Dijeron que en el artículo 56 de la convención colectiva de trabajo 1999-2000, se estableció, que a partir del año 2000, el incremento anual sería el equivalente al I.P.C. certificado por el Dane para el año 1999, el cual fue del 9.23%; y que la demandada omitió aportar las hojas de vida, por lo que debía darse aplicación a lo consagrado en el artículo 31 del CPTSS, y tener por ciertos los hechos que se pretendían demostrar con ellas, como el pago incompleto de los salarios y de la indemnización por despido sin justa causa.

Concluyeron que si el Tribunal hubiese analizado los aspectos anteriores, habría ordenado la reliquidación de los salarios correspondientes a los años 2001, 2002, 2003 y 2004, así como la indemnización por despido injusto «[…] de acuerdo con la fecha en que les fue notificado el despido y teniendo en cuenta la interpretación gramatical en la forma señalada», así como la indemnización moratoria solicitada.

Y que de las convenciones allegadas, se desprende, que las mismas eran aplicables a la totalidad de sus trabajadores.
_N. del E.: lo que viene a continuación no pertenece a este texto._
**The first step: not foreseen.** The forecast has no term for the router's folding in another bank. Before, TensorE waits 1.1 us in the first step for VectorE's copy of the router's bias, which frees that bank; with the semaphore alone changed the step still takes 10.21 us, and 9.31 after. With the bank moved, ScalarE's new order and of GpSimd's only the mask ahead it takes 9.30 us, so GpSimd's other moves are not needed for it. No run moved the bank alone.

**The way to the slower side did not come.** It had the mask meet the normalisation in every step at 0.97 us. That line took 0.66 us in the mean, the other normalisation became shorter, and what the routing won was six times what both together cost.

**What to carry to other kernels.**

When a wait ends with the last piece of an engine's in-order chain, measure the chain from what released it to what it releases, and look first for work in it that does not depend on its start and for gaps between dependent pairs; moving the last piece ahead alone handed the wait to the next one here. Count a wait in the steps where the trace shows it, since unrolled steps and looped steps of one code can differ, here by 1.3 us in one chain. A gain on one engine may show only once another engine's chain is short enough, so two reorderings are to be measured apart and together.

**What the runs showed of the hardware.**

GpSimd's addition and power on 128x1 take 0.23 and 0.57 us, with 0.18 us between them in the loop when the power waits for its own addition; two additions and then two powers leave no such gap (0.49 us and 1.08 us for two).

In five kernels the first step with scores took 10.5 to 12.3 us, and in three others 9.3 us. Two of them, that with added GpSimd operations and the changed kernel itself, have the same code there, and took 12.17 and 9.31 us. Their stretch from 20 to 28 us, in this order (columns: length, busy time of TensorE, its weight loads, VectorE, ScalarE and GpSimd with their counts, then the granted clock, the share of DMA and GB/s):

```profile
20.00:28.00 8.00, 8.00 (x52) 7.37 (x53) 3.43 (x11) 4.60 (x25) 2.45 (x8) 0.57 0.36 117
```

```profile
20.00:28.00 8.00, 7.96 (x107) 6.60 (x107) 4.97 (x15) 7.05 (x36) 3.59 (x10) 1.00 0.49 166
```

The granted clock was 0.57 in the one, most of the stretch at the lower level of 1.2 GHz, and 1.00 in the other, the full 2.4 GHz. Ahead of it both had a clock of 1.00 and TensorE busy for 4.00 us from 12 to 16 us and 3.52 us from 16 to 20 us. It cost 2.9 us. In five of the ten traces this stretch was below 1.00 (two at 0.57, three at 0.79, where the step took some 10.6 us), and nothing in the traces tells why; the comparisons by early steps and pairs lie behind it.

RÉPLICA Radio Televisión Nacional de Colombia, planteó, que no son de recibo las apreciaciones efectuadas por los recurrentes «[…] al pretender sujetar la “SUPUESTA” estabilidad de los trabajadores de la extinta Inravisión a la prestación efectiva y eficiente del servicio público de radio y televisión», toda vez que la disolución, supresión y liquidación de Inravisión a través del Decreto 3550 de 2004, dada su inviabilidad administrativa, financiera y contable, tuvo como finalidad, no sólo garantizar la prestación efectiva del servicio público de televisión, sino también, la necesidad de preservar el interés del público en general.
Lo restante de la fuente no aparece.